James Hilman, der amerikanische Psychologe und Jungianer verkündete, dass die Zukunft der Heilkunst in der Rückkehr der Künste liege. Dieser Prophezeiung folgend wirft dieser Beitrag, aus der Sicht einer jungen praktizierenden Kunsttherapeutin, ein Licht auf die Kunsttherapie und stellt schließlich eine jährlich wiederkehrende Kunstausstellung in Hamburg-Eppendorf vor.

© G. Nachtigall / Professor

Dieser Beitrag entstand unter der Mitwirkung von Michaela Christoph.


Das erste Weltereignis, das die Beziehung zwischen Kreativität und Psychopathologie zur Schau stellte, war der Welt-Psychiatrie-Kongress im Jahr 1950 in Paris. Professor Jean Delay, der damalige Psychopharmakologie-Papst und Miterforscher des ersten Antipsychotikums Chlorpromazin, erwies sich als treibende Kraft hinter der großen Ausstellung graphischer Arbeiten von Krisen-Erfahrenen. Robert Volmat, damals junger Assistent, sah seine Aufgabe darin, diese Arbeiten zusammenzutragen und veröffentlichte 1956 „L’Art Psychopathologique“. Mit diesem Werk begründete er eine neue empirische Sichtweise auf die Beziehung zwischen zeichnerischer Aktivität und Psychopathologie. In diesem Zusammenhang ist natürlich die Prinzhorn Sammlung in Heidelberg zu erwähnen.
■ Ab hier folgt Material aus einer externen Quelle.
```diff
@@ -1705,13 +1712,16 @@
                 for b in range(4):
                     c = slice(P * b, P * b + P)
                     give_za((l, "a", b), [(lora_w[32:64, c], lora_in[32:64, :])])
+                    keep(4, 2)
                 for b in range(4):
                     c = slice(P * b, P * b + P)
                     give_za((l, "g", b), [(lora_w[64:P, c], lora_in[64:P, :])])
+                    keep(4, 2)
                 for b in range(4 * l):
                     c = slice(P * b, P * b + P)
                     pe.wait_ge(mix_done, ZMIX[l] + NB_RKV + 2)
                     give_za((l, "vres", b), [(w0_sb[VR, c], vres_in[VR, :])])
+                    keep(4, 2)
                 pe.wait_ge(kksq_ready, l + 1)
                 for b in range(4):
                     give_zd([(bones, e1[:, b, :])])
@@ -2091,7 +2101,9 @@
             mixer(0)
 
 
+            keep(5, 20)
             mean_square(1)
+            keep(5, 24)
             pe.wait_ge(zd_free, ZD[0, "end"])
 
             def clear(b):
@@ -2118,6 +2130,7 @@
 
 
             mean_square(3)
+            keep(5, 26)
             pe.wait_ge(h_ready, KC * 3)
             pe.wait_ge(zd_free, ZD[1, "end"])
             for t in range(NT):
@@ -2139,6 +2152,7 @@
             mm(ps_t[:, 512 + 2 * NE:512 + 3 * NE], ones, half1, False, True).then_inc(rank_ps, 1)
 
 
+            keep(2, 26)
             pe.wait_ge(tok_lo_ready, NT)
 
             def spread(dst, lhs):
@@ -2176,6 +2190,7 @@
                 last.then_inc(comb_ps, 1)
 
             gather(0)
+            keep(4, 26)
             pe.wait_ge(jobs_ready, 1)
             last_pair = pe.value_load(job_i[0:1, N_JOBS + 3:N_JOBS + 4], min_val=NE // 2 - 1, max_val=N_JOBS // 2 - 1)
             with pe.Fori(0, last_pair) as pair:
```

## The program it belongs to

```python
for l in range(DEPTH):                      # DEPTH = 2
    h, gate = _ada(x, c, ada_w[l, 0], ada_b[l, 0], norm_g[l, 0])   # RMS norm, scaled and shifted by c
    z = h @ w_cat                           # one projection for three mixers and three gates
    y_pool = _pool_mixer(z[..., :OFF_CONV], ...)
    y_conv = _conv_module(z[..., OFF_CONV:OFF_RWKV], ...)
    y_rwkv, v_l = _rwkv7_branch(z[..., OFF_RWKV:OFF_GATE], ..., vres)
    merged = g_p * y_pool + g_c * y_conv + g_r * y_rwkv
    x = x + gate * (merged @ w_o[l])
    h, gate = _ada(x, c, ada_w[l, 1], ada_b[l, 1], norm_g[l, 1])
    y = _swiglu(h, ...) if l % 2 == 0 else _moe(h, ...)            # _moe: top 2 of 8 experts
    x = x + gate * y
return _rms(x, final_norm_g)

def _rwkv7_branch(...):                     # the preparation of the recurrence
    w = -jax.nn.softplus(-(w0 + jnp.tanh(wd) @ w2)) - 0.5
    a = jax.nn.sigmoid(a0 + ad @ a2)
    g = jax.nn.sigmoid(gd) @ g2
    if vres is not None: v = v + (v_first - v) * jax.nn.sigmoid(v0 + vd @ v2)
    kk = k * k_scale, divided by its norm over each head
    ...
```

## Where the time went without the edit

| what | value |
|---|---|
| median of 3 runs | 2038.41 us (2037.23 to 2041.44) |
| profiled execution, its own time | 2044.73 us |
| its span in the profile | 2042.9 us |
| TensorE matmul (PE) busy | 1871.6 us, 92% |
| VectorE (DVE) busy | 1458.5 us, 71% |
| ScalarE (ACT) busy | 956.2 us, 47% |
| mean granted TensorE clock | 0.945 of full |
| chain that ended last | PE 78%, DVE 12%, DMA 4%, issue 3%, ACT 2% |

Der erste künstlerische Band wurde bereits 1922 unter dem Titel „Bildnerei der Geisteskranken“ veröffentlicht, jedoch ging es Prinzhorn nicht um die "Analyse" der Bilder, sondern darum den „Urtrieb“ künstlerischen Gestaltens zu verdeutlichen. Im Jahr 1959 erfolgte die Gründung der "SIPE" (Société International de Psychopathologie de l’Expression), eine Gesellschaft die sich zur Aufgabe machte, die noch unsystematischen Einzelbeobachtungen in eine geordnete wissenschaftliche Disziplin weiterzuentwickeln und die klinische Bedeutung dieser Arbeiten zu erforschen. Dies war die Geburtsstunde der psychotherapeutischen Kunsttherapie.  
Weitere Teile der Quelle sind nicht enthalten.